Идти к святому граду приходилось вполне земным путем. «…Они проходили Финикию и Самарию, рассказывая об обращении язычников, и производили радость великую во всех братиях» (Деян 15:3). В Иерусалиме их ожидала верховная церковная власть.

Об этом собрании нам известно и из Послания к галатам, и из Деяний апостолов. Последствия этой встречи для истории христианства столь значимы, что некоторые позднее назовут ее весьма смело «Иерусалимским церковным собором», что подразумевает официальное, идущее по протоколу собрание. Но то была все-таки встреча частного порядка, собравшая нескольких представителей антиохийской церкви, которых мы знаем, — это Иаков, Петр, Иоанн, а напротив них Павел и Варнава. Бывшие фарисеи, доводя Павла до отчаяния, упорно защищали иудейско-христианский подход, твердя, что язычников следует обрезывать и заставлять их соблюдать закон Моисеев, причем в полном объеме. Павел, вступая в полемику со свойственной ему резкостью, пишет о «вкравшихся лжебратиях».
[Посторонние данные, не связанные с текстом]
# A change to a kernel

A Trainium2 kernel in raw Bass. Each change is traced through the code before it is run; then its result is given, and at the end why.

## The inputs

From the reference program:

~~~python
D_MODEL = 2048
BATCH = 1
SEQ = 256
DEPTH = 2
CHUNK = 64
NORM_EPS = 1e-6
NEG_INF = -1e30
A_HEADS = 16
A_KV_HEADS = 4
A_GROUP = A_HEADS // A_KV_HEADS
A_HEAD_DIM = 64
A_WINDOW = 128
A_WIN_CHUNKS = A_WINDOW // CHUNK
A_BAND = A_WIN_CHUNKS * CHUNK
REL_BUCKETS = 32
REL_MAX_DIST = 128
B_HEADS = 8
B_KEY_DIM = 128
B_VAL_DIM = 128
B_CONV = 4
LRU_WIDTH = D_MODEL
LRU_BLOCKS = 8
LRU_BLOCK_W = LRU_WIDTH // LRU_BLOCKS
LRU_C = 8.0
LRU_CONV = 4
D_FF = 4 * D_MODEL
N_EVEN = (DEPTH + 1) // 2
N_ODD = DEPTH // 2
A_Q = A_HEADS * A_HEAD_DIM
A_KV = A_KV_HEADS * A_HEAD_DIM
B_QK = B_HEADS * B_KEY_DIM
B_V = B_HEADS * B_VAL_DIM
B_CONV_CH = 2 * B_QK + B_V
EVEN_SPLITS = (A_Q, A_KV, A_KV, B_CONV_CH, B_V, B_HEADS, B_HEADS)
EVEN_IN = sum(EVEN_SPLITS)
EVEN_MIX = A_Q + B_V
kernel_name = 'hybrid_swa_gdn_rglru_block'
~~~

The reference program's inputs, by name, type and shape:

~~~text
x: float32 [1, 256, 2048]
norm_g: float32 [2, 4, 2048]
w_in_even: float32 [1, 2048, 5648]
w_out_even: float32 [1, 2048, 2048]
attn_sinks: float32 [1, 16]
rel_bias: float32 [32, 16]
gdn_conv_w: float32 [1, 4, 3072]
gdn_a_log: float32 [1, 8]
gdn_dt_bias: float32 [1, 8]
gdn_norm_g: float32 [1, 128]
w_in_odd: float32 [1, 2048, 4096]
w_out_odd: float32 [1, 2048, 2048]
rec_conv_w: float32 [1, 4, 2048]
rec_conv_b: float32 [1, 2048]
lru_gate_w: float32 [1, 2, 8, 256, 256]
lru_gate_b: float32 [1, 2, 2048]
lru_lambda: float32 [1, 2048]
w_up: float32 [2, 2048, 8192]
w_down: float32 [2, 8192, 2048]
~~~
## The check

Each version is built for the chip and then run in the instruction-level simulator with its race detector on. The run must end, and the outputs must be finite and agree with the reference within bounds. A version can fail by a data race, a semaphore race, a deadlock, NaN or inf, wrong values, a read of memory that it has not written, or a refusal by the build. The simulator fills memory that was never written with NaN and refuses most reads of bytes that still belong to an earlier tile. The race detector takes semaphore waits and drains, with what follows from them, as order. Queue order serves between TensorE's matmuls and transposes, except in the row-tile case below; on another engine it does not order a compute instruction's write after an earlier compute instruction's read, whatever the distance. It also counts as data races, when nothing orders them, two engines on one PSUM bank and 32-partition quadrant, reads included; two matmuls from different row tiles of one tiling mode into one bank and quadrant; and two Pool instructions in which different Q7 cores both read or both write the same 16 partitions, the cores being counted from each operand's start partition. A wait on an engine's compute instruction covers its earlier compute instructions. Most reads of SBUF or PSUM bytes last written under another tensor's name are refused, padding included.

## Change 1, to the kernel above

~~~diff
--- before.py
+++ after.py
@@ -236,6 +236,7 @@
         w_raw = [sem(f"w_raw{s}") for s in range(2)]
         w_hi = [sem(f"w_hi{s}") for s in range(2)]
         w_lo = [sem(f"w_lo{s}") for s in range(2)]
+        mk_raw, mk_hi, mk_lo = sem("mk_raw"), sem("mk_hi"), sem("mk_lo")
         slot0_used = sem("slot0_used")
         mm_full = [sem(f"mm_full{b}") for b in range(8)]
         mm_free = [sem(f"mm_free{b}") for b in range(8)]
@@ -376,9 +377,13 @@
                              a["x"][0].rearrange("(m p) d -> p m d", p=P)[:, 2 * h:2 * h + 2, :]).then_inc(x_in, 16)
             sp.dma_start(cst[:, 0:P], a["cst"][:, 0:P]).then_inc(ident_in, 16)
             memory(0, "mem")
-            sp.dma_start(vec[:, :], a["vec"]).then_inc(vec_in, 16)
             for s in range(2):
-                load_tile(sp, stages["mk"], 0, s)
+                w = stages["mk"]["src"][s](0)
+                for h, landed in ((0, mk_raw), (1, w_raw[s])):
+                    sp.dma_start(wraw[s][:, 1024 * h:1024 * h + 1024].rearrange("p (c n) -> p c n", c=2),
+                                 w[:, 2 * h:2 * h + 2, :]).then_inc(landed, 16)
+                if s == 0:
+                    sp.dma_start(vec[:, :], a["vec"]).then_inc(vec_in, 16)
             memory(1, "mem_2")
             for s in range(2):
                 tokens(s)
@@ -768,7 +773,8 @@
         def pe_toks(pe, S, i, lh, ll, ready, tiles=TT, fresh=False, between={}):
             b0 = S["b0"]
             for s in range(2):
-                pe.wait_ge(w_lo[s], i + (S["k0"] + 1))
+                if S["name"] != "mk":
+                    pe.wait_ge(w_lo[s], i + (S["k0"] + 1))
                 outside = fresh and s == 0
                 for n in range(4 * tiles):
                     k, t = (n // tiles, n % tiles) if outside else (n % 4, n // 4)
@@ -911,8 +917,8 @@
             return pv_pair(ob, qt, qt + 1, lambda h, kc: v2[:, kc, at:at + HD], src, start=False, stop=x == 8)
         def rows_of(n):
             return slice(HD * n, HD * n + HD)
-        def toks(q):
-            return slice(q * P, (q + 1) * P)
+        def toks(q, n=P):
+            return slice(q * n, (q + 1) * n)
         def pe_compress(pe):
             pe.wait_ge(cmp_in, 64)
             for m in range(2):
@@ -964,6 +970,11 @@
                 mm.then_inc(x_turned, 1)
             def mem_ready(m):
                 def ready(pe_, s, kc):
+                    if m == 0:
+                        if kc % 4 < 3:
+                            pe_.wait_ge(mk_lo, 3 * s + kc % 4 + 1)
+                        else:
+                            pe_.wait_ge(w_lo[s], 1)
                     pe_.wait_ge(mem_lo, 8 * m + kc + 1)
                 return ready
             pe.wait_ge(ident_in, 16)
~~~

Стоит подробнее поговорить об Иакове, который сыграл главную роль в судьбе Павла. Согласно Евангелиям, он, как и большинство членов семьи Иисуса, сначала относился к Иисусу сдержанно и даже неприязненно. Но все изменилось после воскресения Христа. Не может не удивлять то, что Павел в Первом послании к коринфянам уделяет Иакову особое место: он пишет о нем, как о единственном, кто был удостоен явления Христа. И с тех пор Иаков предстает перед нами как человек, убежденный в предстоящем возвращении Иисуса и наступлении Царства Божьего. Обетование Яхве Израилю неминуемо сбудется.

Иаков, уважаемый член христианской общины, говорящий от ее имени, в том, что касается иудейской набожности, может служить примером для самых ревностных собратьев. Сразу же после своего освобождения из темницы царя Ирода Петр сказал: «Уведомьте о сем Иакова» (Деян 12:17). Считают, что в тот же период, когда Петр был в Иерусалиме, то есть в 43 или 44 году, Иаков заменил его не только как глава городской церкви, но и как глава всего христианского сообщества. То, что для Павла было так важно присоединение к его точке зрения мнения иерусалимской церкви, означает одно: Павел рассматривал иерусалимскую церковь как главенствующую. Для него «три столпа церкви» — это Иаков, Петр и Иоанн. Порядок имен передает, без сомнения, и их иерархию.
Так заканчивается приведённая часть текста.